COVID-19 confirmed cases by archipelagos and islands as of 14 February 2022.
| Archipelagos | Islands | Cases | References |
| Austral Islands | Raivavae | 53 |  |
| Rimatara | 2 |  |
| Rurutu | 18 |  |
| Tahuata | 1 |  |
| Tubuai | 86 |  |
| Gambier Islands | Mangareva | 7 |  |
| Leeward Islands (Society Islands) | Bora Bora | 594 |  |
| Huahine | 307 |  |
| Maupiti | 7 |  |
| Raiatea | 491 |  |
| Tahaa | 91 |  |
| Marquesas Islands | Nuku Hiva | 29 |  |
| Hiva-Oa | 105 |  |
| Ua Pou | 4 |  |
| Ua Huka | 5 |  |
| Tuamotus | Ahe | 1 |  |
| Anaa | 9 |  |
| Arutua | 12 |  |
| Fakarava | 27 |  |
| Hao | 64 |  |
| Kaukura | 3 |  |
| Makemo | 15 |  |
| Manihi | 1 |  |
| Mataiva | 16 |  |
| Rangiroa | 108 |  |
| Taenga | 1 |  |
| Takapoto | 5 |  |
| Takaroa | 4 |  |
| Tetiaroa | 46 |  |
| Tikehau | 10 |  |
| Tureia | 1 |  |
| Windward Islands (Society Islands) | Moorea | 1,454 |  |
| Tahiti | 35,041 |  |

==Vaccination efforts==
As of 12 August 2021, a total of 137,967 vaccine doses have been administered.

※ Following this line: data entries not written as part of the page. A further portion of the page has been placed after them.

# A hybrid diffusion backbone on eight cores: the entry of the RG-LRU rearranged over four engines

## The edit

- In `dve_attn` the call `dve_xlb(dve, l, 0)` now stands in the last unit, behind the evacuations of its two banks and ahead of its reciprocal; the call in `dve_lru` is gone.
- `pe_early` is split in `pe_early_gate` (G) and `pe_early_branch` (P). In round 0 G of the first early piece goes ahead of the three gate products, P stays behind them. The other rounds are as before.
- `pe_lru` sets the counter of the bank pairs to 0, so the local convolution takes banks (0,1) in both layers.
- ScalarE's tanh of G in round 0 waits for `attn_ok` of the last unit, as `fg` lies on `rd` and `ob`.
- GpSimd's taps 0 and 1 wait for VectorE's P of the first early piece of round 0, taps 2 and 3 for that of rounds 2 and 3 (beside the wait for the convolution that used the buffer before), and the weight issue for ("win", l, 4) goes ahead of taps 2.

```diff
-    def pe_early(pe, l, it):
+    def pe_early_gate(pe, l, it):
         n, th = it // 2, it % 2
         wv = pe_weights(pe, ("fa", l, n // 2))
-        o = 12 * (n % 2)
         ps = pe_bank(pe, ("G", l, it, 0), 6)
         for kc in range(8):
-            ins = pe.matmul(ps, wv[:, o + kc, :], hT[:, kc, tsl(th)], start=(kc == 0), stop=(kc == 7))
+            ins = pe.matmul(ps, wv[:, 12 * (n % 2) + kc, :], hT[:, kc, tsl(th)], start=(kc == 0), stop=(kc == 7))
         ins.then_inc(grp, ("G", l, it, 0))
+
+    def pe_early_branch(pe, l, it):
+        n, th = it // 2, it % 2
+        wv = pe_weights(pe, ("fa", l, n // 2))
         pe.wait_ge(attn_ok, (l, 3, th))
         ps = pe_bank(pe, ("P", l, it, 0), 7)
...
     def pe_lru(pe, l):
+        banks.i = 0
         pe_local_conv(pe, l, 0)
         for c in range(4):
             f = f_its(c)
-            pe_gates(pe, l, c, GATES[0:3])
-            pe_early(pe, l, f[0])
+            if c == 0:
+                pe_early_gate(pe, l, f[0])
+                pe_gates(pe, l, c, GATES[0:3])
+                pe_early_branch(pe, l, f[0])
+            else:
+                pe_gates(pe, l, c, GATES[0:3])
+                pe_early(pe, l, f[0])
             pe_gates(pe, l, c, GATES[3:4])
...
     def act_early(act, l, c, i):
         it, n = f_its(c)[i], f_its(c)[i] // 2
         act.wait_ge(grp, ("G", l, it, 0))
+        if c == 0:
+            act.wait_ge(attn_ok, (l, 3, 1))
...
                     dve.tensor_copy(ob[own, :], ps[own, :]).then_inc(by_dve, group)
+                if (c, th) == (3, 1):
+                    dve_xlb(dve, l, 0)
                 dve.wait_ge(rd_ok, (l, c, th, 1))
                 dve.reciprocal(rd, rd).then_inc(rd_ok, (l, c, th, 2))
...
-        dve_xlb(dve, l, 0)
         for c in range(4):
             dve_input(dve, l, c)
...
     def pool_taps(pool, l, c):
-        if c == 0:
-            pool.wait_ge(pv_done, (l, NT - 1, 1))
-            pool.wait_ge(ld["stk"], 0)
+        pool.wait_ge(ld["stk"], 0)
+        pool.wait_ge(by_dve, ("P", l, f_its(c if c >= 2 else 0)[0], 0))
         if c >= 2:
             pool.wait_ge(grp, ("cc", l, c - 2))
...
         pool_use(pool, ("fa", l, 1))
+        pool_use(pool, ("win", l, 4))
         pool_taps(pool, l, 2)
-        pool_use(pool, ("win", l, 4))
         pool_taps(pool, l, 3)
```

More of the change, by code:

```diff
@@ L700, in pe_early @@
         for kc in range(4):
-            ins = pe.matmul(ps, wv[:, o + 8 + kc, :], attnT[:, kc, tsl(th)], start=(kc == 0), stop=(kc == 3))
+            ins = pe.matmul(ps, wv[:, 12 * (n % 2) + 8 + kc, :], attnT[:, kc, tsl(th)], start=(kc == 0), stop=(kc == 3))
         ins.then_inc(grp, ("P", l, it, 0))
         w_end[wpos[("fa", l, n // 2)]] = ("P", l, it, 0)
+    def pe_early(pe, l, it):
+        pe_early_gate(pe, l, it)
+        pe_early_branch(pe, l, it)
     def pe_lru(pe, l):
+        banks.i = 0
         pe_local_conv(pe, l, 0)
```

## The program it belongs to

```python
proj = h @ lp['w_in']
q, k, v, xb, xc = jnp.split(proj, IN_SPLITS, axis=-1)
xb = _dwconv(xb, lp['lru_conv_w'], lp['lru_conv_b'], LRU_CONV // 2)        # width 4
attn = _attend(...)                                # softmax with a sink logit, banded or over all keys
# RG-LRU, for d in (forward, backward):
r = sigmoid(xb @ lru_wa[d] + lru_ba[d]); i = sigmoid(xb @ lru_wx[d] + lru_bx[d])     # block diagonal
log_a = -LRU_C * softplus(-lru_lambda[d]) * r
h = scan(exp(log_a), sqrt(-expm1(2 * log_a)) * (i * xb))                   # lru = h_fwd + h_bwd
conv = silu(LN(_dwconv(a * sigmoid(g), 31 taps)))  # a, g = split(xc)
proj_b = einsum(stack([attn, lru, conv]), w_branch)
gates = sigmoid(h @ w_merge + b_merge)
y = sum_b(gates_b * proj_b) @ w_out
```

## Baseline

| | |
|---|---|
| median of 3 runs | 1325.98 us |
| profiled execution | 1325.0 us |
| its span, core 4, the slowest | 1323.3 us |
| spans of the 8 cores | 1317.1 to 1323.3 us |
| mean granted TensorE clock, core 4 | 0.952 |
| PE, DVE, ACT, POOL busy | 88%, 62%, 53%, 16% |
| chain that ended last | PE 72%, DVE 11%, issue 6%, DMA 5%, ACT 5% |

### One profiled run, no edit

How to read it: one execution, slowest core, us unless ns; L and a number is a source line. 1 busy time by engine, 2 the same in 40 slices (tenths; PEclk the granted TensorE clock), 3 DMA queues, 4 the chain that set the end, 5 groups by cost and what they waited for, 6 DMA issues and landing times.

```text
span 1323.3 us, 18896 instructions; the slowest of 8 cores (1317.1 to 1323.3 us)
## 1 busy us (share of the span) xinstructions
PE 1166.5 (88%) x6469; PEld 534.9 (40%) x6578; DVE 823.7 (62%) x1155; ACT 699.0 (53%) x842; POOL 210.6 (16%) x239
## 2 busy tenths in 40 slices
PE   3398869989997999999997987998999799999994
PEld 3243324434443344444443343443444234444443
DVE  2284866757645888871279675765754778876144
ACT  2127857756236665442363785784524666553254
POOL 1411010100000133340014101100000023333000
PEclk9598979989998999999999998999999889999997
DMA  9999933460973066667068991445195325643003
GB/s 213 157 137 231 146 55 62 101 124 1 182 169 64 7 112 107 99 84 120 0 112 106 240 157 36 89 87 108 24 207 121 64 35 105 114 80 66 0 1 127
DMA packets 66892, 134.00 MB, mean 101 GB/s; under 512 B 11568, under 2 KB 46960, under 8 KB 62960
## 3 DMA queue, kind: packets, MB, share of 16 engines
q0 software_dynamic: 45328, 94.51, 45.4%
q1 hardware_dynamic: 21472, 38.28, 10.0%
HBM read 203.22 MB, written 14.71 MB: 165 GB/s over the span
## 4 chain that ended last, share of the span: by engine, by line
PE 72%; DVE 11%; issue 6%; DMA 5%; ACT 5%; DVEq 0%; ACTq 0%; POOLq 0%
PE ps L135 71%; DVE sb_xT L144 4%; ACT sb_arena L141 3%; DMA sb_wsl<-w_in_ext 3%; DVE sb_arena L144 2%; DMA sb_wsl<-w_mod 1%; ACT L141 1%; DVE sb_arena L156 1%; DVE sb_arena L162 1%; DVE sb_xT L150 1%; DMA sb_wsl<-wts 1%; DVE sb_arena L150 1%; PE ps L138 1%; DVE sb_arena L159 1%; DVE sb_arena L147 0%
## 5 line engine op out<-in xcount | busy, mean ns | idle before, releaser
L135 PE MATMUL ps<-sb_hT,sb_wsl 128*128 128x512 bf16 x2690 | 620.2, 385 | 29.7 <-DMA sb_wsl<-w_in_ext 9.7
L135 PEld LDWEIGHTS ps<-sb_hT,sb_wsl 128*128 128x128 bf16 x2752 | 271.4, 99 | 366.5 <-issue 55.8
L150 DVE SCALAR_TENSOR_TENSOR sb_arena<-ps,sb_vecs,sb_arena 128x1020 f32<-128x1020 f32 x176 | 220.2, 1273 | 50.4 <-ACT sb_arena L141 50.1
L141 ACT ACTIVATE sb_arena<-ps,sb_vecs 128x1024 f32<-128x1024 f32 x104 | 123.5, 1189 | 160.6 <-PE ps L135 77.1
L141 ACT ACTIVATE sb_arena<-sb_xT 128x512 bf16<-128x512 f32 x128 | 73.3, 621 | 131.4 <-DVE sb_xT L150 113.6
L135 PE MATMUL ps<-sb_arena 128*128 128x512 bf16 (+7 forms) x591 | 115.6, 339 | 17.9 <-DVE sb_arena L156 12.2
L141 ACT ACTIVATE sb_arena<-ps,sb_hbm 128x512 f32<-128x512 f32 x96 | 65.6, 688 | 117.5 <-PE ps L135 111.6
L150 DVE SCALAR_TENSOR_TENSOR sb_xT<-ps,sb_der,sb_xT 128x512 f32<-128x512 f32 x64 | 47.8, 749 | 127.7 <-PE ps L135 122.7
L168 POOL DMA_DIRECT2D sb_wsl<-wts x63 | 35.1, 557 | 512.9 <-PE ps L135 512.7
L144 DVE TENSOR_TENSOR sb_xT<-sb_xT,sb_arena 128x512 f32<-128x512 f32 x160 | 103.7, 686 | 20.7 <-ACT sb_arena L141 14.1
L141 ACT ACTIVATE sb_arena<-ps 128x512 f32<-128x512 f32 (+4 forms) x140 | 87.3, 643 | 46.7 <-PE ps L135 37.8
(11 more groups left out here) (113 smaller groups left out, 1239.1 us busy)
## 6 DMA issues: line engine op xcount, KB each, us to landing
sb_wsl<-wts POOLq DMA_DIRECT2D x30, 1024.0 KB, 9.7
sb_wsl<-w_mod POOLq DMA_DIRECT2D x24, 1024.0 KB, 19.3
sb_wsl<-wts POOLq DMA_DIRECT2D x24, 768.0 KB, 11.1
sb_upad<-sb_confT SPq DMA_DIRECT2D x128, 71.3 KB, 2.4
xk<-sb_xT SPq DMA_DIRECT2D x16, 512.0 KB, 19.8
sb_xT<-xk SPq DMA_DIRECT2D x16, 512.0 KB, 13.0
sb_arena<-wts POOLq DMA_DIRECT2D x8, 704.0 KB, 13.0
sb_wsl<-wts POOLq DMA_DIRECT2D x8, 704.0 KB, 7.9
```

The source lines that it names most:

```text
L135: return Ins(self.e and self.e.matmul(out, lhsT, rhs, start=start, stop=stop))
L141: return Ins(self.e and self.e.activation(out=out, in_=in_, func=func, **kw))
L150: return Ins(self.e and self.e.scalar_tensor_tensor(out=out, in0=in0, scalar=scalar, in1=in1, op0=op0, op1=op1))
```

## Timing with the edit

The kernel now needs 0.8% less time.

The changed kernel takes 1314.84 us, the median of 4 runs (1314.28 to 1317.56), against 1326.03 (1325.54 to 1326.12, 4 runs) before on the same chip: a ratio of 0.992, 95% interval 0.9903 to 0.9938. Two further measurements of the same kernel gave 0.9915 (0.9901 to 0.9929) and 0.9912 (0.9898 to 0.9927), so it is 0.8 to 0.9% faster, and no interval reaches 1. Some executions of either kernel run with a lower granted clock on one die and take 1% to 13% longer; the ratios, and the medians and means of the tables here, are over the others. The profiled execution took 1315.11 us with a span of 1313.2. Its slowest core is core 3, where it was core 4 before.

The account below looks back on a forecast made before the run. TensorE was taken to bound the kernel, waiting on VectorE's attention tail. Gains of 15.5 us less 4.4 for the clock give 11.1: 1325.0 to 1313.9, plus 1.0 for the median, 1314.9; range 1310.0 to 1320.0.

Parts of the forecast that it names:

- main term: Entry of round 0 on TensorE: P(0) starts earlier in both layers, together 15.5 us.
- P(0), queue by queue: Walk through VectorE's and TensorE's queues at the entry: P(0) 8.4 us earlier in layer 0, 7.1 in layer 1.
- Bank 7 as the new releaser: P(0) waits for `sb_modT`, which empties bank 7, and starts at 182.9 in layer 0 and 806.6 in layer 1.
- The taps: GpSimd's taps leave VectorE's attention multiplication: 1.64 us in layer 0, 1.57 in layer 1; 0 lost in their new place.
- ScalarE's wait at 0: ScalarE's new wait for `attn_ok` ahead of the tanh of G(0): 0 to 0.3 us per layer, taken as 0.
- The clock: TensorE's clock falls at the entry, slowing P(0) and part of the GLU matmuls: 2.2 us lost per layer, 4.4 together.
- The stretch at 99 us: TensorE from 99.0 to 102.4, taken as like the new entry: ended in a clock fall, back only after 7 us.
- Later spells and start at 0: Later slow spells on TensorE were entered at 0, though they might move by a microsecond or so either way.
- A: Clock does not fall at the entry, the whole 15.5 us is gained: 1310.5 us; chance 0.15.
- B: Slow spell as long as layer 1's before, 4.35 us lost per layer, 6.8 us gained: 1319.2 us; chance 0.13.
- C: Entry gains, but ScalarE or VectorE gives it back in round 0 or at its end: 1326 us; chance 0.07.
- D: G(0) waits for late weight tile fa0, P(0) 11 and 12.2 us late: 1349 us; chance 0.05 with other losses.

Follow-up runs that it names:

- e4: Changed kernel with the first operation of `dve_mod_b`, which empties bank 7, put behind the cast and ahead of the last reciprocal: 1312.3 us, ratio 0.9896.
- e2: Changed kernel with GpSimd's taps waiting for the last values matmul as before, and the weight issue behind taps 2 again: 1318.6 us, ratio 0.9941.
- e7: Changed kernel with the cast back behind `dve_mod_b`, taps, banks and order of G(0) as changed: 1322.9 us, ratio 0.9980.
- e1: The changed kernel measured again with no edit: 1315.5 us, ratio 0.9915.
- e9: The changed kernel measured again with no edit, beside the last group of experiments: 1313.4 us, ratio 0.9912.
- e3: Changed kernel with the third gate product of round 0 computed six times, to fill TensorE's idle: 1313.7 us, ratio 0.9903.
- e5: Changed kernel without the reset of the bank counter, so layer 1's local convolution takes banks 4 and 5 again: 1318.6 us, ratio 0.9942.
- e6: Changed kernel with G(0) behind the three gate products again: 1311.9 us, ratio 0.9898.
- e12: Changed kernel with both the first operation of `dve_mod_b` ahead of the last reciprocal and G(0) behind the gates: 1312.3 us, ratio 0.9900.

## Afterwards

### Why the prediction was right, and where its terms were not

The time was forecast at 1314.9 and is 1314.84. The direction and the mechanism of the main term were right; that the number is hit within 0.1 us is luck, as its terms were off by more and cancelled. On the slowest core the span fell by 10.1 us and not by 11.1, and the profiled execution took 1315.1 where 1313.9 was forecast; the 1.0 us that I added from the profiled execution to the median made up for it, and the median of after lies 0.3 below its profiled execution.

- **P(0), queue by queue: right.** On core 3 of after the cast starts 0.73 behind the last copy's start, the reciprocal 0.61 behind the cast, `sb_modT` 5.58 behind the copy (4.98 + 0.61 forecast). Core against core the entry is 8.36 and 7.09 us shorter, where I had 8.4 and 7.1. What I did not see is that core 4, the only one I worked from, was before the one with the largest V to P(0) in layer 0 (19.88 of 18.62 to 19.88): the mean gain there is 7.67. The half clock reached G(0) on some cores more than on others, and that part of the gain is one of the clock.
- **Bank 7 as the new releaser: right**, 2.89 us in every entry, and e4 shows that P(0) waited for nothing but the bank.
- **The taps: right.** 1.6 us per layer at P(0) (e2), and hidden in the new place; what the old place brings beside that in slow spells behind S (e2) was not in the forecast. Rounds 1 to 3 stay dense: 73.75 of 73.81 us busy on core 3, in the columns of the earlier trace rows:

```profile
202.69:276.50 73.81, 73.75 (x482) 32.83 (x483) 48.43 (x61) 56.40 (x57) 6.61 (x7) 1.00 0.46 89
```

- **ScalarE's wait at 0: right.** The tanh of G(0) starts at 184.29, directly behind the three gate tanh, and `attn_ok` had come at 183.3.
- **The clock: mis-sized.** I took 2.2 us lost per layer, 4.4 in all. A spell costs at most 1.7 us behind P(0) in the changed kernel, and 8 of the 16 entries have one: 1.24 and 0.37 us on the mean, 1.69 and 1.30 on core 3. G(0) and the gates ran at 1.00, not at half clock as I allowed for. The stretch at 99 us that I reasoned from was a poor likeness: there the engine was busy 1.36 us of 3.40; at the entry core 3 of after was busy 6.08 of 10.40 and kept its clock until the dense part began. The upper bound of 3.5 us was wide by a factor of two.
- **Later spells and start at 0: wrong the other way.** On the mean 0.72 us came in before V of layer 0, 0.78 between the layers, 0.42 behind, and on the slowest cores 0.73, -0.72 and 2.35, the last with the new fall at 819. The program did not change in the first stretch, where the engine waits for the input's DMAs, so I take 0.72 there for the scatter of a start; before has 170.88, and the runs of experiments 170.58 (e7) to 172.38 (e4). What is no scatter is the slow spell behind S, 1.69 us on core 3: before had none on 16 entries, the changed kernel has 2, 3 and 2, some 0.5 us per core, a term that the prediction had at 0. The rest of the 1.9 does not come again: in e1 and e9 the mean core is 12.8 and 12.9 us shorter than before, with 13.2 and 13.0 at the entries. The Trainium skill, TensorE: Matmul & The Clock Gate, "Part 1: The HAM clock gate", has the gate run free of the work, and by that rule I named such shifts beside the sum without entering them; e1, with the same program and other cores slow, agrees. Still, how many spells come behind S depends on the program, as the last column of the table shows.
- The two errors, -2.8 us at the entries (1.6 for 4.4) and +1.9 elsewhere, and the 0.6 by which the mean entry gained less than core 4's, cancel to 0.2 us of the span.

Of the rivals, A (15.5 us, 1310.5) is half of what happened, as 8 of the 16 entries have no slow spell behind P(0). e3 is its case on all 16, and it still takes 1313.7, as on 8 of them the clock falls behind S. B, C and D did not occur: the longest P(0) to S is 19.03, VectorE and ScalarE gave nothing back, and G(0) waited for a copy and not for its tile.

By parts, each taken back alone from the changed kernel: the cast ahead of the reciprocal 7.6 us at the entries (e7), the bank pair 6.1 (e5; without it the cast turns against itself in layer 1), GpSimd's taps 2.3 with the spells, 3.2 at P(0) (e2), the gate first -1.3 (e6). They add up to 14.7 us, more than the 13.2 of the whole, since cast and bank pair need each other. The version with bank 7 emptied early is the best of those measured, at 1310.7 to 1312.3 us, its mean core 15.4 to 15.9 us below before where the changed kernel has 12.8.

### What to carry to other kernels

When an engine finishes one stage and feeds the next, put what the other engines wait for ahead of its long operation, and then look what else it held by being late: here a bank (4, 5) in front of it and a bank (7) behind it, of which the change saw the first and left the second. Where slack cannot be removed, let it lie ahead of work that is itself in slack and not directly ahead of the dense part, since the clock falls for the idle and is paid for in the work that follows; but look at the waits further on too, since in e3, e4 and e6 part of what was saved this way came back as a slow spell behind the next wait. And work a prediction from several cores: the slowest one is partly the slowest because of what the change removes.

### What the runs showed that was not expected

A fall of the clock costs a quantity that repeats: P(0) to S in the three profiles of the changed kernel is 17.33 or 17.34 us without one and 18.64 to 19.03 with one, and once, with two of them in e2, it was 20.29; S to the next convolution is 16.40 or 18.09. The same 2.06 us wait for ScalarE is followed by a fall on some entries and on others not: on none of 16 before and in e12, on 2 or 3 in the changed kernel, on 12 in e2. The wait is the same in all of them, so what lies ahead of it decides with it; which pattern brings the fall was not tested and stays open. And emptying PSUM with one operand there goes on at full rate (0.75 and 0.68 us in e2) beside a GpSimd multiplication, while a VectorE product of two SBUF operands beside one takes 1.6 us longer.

By 4 September 2021, 40% of the population had been fully vaccinated. Anyone working with the public was also required to get a COVID-19 vaccine jab within two months.

In mid-October 2021, anti-vaccination rallies were held in French Polynesia including Tahiti. Hundreds took part in a rally in Papeete organised by the group "Don't Touch my Family." Another rally was held in Hiva Oa in the Marquesas Islands.

On 19 October, the French Polynesian government delayed a new law making COVID-19 vaccines compulsory. Under the law, anyone working in healthcare or with the public will need to get inoculated or be fined $US1,700. The proposed law has been met with anti-vaccination protests throughout the territory. In response to strong opposition from anti-vaccination protesters, unions, and employers, President Édouard Fritch announced that the new law would not come into effect next week but would be delayed until 23 December. In late October, the pro-independence party Tavini Huiraatira joined weekly protests against the new COVID-19 vaccine mandate law.

On 12 December 2021, the French Polynesian government announced that France's highest court had approved the vaccination law, which would come into force on 23 January 2022.